The result of the anti-family policies has been one contributing factor encouraging millions of more women entering the workforce since the 1970s, with women representing the majority of new entrants into the economy — a change which has had a significant knock-on effect on marriage rates, and fertility.
The British approach comes in contrast to the Hungarian model, which has seen marriage rates increase by nearly 100 per cent over the previous year and an increase of 9.4 per cent in the birth rate.
Last year the conservative Prime Minister of Hungary, Viktor Orbán — who is leading his nation’s continued recovery from decades of communist occupation — introduced a raft of pro-family policies, including policies particularly geared towards women.
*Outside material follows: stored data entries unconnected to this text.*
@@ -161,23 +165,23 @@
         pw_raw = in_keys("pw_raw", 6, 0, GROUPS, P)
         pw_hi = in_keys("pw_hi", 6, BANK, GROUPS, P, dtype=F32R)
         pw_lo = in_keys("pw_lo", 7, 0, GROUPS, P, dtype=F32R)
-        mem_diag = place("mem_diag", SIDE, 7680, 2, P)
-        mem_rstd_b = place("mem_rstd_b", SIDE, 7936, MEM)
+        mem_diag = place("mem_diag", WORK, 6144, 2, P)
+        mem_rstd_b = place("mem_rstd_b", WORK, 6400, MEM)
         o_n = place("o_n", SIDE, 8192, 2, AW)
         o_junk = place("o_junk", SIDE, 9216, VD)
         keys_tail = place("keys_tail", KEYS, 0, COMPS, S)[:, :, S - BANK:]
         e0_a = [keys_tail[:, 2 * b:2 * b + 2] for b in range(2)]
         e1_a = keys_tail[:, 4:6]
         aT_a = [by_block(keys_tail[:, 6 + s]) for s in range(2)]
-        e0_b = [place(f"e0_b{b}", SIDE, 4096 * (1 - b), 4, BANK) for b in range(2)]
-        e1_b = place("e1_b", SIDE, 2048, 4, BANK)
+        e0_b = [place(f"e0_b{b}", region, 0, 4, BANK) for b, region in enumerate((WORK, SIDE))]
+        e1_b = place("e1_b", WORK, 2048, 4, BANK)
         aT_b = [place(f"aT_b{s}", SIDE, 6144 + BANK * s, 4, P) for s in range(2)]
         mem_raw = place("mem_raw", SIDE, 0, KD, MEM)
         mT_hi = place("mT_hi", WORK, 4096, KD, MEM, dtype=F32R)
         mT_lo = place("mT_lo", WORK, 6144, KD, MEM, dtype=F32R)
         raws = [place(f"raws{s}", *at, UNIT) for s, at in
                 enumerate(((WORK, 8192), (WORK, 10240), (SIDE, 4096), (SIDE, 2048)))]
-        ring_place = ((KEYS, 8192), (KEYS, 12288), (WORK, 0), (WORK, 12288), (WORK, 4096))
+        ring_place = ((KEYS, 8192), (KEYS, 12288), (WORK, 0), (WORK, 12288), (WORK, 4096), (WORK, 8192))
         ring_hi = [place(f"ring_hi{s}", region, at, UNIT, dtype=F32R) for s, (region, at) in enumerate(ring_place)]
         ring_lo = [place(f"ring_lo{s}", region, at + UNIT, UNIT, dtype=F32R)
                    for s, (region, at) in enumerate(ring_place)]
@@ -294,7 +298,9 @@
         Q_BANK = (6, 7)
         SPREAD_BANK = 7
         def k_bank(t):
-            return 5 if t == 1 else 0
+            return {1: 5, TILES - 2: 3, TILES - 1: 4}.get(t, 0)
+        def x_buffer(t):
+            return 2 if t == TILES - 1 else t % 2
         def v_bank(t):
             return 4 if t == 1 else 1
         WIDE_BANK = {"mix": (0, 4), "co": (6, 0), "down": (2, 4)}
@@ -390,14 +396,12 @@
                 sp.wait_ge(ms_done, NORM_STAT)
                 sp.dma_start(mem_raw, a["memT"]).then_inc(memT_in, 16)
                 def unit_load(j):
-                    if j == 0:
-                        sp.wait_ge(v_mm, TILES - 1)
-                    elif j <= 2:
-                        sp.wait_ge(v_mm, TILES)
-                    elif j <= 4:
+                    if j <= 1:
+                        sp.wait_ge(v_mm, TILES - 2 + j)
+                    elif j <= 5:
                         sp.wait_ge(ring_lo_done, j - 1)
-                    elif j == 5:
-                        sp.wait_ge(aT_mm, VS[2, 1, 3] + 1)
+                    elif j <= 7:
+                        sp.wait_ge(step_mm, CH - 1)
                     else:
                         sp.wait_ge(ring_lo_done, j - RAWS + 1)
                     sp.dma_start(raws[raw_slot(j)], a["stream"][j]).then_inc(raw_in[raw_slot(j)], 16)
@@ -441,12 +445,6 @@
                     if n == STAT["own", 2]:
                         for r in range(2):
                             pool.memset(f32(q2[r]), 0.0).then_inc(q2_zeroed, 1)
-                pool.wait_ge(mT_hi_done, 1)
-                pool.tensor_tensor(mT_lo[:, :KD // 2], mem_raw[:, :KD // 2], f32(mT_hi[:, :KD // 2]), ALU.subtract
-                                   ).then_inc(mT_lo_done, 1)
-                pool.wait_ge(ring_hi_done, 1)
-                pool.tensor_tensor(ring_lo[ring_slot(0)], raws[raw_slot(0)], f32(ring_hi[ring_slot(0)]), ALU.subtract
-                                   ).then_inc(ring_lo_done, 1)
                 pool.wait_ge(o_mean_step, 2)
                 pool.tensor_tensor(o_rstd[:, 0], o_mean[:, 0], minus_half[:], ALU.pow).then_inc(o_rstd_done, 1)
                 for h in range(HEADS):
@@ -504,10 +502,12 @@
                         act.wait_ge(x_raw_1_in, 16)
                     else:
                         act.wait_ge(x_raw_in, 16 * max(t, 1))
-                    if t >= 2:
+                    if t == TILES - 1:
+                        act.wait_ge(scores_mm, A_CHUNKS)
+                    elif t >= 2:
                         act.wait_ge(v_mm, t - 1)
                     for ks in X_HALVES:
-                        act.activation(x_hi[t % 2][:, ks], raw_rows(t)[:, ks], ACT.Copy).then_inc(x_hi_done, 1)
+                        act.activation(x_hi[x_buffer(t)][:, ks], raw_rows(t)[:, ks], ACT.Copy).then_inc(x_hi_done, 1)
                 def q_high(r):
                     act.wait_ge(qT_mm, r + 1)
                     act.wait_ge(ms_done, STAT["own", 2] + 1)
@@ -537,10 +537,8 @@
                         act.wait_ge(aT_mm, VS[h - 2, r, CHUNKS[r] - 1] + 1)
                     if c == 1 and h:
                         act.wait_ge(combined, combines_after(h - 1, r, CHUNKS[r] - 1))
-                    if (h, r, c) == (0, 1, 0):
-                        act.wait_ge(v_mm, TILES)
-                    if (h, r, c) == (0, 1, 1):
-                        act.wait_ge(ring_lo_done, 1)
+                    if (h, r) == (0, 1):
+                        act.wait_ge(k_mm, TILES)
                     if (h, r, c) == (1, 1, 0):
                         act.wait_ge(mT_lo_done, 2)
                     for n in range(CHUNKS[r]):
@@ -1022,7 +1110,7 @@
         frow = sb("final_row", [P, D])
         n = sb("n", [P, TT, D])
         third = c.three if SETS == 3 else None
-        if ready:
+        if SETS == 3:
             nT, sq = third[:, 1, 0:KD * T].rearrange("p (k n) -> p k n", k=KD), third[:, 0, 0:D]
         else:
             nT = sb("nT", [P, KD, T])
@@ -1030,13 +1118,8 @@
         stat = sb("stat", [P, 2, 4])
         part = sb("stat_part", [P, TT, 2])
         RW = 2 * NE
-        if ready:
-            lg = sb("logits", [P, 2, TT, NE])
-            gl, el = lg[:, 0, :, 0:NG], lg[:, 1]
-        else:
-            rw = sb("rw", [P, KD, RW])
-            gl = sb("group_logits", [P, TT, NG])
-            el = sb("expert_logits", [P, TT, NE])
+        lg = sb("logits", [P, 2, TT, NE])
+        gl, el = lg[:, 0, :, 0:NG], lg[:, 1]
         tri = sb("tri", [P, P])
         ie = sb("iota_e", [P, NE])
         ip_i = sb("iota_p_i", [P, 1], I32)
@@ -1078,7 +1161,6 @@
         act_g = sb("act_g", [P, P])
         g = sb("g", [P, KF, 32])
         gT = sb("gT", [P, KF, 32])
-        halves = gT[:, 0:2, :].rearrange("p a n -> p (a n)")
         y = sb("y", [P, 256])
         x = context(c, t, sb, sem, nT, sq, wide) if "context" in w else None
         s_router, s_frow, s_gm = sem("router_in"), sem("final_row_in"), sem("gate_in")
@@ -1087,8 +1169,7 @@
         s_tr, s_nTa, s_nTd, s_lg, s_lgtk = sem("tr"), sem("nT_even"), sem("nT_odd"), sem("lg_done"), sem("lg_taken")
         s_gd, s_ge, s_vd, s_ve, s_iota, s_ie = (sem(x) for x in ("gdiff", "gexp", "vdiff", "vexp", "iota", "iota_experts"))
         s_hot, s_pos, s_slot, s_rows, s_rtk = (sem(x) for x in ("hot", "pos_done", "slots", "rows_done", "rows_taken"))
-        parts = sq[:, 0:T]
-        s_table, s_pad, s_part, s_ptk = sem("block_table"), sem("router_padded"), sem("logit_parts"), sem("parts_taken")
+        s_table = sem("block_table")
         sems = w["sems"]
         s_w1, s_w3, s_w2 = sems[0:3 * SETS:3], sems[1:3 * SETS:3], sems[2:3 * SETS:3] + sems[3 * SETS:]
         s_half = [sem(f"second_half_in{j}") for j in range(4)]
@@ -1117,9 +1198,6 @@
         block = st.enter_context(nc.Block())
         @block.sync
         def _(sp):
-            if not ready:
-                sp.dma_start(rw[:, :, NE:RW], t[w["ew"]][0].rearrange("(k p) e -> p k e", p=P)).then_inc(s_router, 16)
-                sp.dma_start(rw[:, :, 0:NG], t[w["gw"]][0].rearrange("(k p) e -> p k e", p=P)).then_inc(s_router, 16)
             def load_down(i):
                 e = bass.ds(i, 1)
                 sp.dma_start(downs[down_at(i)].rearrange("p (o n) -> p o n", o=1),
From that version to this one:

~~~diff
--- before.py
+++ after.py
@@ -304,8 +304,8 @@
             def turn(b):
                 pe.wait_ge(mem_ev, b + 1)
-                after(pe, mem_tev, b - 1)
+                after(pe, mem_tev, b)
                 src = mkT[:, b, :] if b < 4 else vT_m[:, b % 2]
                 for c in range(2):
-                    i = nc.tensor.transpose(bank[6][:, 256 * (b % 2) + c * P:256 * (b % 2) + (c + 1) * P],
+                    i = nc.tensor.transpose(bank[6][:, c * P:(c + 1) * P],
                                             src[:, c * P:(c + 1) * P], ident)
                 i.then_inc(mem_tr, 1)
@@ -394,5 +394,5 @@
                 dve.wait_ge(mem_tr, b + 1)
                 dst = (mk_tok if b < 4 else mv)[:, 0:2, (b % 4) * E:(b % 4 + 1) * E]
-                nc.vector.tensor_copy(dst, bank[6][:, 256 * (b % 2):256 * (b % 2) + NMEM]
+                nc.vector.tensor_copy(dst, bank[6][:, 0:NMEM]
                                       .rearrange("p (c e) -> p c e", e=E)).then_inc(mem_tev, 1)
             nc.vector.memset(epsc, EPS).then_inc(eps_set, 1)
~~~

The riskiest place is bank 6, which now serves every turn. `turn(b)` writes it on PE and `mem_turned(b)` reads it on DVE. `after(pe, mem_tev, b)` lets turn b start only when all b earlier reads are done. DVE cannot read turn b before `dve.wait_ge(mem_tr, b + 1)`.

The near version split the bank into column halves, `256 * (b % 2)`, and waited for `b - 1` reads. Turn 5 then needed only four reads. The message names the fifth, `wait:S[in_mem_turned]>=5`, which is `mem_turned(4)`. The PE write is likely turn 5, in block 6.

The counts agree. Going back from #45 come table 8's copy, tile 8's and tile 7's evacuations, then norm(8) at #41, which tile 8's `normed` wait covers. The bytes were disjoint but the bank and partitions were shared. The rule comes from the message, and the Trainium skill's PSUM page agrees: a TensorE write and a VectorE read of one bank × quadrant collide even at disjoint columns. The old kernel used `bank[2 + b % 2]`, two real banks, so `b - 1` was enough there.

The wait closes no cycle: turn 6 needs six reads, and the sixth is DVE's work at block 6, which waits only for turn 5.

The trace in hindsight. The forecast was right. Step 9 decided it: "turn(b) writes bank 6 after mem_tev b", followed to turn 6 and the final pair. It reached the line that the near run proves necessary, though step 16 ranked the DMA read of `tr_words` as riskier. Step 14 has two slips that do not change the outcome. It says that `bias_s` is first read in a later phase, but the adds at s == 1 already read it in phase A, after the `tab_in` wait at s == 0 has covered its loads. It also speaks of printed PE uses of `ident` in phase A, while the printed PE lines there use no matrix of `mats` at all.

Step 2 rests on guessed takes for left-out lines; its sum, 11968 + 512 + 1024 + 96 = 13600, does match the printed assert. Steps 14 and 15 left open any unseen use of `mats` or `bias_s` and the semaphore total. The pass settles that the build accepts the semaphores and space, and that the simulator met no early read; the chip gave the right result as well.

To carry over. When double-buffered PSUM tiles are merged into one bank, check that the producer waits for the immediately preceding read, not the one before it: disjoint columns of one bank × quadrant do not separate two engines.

The legislation exempted women who have raised four or more children from paying income tax for life, as well as introducing a loan scheme for women under the age of 40 that marry for the first time, that would be entirely forgiven if the family has three children.
“In 2010, when [Orbán’s Fidesz party] won the elections with a two-thirds majority after eight years of socialist, anti-work, anti-economy, and anti-family governance, our country was at the brink of collapse,” Hungary’s State Secretary for Family, Youth, and International Affairs, Katalin Novák said last week in exclusive comments to Breitbart London.
“The recent demographic figures speak for themselves, the number of marriages is at its 40-year high, the fertility rate at its 20-year high, while the divorces haven’t been as low as last year in the last six decades,” she added.
Last year, Poland also introduced a scheme to support motherhood directly, bringing in a “maternal pension” to show “gratitude and respect” to women who have contributed to society by having four or more children.